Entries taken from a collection
┏━━
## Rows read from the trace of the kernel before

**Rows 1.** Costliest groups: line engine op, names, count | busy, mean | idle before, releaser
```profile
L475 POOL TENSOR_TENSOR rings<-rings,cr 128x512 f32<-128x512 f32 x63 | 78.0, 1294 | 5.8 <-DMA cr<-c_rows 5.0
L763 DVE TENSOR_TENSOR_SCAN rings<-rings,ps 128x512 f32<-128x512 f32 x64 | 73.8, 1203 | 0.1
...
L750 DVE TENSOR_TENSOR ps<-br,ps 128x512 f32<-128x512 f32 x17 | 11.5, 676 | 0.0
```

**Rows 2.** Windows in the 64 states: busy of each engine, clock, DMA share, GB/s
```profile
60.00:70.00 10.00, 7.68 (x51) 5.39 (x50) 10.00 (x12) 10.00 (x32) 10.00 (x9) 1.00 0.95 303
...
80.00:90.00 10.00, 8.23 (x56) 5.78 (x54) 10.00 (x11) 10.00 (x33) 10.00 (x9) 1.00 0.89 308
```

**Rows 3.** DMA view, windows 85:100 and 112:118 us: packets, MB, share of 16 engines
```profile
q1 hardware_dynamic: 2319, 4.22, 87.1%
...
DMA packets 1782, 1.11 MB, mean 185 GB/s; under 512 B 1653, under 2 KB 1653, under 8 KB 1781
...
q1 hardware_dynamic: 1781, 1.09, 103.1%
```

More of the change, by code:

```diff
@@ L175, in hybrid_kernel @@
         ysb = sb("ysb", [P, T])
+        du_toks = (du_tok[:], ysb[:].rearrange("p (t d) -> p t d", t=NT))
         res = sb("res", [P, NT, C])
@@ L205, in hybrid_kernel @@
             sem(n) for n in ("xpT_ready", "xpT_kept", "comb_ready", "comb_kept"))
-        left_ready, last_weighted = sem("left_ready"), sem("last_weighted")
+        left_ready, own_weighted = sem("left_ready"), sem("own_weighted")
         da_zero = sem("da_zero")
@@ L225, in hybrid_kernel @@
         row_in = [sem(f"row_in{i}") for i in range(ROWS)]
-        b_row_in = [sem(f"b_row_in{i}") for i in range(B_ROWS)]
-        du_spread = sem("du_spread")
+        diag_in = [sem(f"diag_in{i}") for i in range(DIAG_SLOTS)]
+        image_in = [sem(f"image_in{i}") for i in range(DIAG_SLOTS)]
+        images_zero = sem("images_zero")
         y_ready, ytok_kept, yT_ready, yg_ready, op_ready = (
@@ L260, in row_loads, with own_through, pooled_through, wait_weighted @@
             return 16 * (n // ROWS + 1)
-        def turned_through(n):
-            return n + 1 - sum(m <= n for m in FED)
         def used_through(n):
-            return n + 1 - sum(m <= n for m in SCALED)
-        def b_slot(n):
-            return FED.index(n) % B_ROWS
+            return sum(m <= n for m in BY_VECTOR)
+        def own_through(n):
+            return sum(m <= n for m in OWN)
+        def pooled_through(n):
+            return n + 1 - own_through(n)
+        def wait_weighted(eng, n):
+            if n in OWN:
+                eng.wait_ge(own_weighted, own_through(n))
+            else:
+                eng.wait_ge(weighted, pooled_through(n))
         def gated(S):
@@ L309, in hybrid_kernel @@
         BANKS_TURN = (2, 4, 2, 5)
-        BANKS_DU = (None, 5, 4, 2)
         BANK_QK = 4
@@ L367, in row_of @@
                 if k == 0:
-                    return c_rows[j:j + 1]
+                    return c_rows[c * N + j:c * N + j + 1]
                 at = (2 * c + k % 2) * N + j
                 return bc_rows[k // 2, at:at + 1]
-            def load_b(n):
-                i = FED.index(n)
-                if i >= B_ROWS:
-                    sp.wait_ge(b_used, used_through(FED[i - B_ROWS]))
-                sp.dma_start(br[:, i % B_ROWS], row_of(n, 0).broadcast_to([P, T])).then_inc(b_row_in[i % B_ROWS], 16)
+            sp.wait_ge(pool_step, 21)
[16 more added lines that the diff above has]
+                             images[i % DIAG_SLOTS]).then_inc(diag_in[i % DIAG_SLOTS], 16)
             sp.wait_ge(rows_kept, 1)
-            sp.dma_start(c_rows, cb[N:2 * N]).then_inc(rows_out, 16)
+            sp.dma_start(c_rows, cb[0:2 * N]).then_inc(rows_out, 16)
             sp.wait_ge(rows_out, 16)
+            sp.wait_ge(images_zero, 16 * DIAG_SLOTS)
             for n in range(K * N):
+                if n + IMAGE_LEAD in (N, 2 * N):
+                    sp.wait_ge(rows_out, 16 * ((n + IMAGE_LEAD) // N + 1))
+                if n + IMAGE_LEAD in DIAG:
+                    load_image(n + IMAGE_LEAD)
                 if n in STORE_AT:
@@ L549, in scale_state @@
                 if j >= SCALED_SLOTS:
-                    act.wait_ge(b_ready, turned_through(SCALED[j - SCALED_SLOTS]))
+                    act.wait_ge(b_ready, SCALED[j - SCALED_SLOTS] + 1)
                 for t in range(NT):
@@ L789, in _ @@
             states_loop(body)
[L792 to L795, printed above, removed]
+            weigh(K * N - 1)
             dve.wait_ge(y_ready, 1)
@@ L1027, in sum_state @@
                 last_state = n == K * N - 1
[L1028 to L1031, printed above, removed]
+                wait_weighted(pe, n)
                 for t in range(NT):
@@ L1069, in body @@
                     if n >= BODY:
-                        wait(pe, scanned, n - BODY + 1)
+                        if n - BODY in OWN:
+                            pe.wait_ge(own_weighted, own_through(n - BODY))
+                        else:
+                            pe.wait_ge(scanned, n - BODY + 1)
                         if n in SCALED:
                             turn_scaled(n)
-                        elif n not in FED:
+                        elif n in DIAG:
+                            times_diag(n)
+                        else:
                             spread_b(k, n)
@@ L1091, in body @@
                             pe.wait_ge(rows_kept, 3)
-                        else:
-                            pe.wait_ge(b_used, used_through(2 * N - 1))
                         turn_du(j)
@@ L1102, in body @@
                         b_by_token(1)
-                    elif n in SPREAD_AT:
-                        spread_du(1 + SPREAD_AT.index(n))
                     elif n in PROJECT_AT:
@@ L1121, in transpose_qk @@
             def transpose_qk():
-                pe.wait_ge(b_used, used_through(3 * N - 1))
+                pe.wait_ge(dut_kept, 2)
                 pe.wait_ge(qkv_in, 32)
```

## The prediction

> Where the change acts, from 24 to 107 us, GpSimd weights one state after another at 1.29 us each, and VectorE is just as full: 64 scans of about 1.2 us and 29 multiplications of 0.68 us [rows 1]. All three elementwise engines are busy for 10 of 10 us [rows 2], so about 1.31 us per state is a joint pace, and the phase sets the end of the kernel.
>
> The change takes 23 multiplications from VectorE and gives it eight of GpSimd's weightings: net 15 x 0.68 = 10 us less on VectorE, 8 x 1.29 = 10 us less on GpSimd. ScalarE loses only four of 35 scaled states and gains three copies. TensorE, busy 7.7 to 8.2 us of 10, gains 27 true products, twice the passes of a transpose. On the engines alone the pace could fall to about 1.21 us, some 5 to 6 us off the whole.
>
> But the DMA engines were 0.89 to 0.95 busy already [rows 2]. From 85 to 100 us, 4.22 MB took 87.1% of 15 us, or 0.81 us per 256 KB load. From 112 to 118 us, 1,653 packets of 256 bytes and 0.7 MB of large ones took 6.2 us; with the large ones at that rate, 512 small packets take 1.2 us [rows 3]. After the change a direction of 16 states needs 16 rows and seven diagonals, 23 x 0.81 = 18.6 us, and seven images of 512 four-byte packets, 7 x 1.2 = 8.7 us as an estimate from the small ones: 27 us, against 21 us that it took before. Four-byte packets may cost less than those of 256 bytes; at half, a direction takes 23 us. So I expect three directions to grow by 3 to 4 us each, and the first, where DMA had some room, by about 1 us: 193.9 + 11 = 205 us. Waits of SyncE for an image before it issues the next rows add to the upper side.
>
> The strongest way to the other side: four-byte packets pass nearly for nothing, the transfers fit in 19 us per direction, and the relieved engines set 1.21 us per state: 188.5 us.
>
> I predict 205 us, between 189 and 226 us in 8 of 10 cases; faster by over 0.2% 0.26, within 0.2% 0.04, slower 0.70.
┗━━
EXERCISE BRIEF
Indicate how many lines in the records above include the word "mean", giving no other content.

RESPONSE AREA
2